Questions to ask your healthcare provider about biosimilars
Are you considering talking to your healthcare provider about biosimilars or has your healthcare provider talked to you already about biosimilars? As patient organizations, we have put together some questions that might be helpful to be part of a conversation with your healthcare provider about biosimilars and originator biologics.
- Will the biosimilar provide me with similar benefits and risks as my current biologic (if you are currently on one)? If not, what might be different? How would I know if I have an adverse reaction (to a biosimilar or biologic)?
- Can I go back to the original medication I was on if the biosimilar does not work as well for me, or if I experience different side effects?
- What is the name of the biosimilar(s) that could be taken instead of the originator biologic? (Note that medications have two names – one the manufacturer gives it, which is also called the brand name, and one that is its non-proprietary or chemical/molecule name.)
- How will I take the biosimilar? If I take it by infusion, will I need to go to a different infusion centre from where I go now? (You should note if the infusion centre is easier to get to or more difficult to get to than your current centre, and if its hours of operation align with your schedule.)
- What is the dosing schedule – will it be the same as my current biologic?
- If I administer the biosimilar myself, are there any different special storage requirements? Will I receive everything I need to administer the biosimilar?

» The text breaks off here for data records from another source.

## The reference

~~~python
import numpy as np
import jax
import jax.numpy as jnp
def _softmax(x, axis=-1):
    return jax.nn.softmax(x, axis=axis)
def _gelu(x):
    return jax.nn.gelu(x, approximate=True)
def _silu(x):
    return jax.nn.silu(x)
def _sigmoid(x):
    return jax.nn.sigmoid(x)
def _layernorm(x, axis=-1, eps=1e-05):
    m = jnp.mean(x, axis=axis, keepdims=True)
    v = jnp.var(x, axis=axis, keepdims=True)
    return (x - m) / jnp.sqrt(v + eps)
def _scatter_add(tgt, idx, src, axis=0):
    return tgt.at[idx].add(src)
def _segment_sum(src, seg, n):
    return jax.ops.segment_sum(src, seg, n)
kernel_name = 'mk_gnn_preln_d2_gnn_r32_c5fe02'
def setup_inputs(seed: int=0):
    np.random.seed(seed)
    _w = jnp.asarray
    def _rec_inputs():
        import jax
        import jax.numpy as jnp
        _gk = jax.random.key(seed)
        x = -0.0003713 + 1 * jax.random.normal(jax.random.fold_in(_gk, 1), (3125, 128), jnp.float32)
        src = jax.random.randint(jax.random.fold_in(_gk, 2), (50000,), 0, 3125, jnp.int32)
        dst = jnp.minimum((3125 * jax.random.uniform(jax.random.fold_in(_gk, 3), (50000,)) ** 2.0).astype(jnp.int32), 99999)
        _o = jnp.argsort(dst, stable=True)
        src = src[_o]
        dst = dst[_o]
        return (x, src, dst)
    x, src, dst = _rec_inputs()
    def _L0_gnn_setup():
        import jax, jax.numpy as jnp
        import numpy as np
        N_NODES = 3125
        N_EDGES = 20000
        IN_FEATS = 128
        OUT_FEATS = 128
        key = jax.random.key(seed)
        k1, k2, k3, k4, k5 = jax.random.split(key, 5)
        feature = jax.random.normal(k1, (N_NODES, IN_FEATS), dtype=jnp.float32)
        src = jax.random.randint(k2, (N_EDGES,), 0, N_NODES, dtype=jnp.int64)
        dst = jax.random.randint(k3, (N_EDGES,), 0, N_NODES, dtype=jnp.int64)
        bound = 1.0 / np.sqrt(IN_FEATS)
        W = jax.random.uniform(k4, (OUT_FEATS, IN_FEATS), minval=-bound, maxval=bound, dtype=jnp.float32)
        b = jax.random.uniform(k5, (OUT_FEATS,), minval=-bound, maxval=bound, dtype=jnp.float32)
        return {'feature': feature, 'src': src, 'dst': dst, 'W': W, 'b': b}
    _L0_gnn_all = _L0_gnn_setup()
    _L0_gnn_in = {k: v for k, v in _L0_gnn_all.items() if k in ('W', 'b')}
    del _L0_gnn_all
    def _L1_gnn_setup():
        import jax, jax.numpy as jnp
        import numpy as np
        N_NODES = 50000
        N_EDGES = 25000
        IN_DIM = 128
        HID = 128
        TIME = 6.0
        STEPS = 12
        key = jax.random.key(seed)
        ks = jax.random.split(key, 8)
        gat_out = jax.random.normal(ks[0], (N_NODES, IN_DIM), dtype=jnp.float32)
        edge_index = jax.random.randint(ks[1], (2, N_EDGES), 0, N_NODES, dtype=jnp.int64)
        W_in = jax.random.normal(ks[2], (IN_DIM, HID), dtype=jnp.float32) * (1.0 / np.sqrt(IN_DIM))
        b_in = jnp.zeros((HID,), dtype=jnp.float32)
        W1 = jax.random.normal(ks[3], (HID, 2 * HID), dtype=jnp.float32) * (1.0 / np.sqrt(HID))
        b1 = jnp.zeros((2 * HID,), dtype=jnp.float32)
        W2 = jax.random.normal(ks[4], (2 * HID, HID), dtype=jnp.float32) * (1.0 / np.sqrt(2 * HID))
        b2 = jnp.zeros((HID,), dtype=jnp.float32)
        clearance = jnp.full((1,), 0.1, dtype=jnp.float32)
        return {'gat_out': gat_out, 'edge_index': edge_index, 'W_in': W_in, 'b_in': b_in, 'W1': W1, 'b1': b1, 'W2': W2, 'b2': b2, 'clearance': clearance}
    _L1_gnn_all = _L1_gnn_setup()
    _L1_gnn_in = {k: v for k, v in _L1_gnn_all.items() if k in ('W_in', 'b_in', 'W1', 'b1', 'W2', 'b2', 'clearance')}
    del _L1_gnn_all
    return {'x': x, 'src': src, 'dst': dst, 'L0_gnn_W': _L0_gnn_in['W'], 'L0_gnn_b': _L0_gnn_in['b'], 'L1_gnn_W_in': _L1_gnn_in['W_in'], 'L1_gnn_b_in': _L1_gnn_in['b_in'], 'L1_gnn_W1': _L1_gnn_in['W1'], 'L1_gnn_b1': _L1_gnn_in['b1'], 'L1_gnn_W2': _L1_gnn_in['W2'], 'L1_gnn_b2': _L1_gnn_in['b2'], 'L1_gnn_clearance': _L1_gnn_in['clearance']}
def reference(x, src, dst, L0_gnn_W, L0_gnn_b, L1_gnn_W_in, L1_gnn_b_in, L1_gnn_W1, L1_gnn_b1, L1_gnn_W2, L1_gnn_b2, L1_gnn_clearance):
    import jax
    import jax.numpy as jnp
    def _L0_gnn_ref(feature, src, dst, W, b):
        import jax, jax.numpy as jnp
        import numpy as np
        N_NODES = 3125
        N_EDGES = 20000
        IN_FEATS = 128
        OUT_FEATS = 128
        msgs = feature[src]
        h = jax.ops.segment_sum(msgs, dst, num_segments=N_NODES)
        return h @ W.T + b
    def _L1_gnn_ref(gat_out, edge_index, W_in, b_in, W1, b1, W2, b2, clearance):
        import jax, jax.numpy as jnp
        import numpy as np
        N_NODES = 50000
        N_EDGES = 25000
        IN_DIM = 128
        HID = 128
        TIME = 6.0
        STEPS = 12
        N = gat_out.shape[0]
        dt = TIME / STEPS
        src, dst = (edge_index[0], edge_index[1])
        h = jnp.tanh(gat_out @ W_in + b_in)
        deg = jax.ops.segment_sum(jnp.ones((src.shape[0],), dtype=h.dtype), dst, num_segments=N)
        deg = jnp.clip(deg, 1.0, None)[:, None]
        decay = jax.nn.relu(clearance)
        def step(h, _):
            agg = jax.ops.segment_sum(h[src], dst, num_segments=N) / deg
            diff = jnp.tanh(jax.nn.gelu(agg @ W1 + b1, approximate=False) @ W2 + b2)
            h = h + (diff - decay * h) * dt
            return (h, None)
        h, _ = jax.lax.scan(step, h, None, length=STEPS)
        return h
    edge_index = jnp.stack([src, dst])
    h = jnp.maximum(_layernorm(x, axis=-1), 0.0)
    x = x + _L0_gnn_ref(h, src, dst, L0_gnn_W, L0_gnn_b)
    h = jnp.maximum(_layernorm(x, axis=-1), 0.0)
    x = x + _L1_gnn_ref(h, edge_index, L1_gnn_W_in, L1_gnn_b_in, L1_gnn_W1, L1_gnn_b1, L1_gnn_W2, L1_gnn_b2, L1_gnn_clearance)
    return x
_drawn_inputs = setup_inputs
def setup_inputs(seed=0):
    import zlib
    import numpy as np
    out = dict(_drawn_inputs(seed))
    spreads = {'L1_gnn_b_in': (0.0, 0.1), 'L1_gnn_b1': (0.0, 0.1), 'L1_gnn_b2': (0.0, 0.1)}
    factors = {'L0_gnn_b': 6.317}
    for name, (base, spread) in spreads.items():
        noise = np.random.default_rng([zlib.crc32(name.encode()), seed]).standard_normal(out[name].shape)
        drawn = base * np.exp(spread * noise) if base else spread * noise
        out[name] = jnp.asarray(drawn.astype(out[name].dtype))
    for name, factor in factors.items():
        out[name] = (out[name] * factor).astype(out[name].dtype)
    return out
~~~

- Is the patient support program different from the one I am currently using?
- Will I be able to get the biosimilar at the same pharmacy? (You should have the option to identify your preferred pharmacy.)
- Is there a cost difference between the originator biologic and its biosimilar(s)? What will the biosimilar cost me? What does my private drug plan cover and is there an annual or lifetime maximum drug coverage? Does my physician need to complete any forms for me to receive the originator biologic if it is covered?
When your healthcare provider starts a conversation with you about biosimilars, you may also choose to ask these additional questions along with those listed above:
- Why are you recommending this biosimilar for me?
- What if I don’t want to change my medication to a biosimilar?
- What are the consequences or options?
- What is the cost to me if I choose to stay on the originator biologic?
- Does my private healthcare plan cover any part of the originator biologic?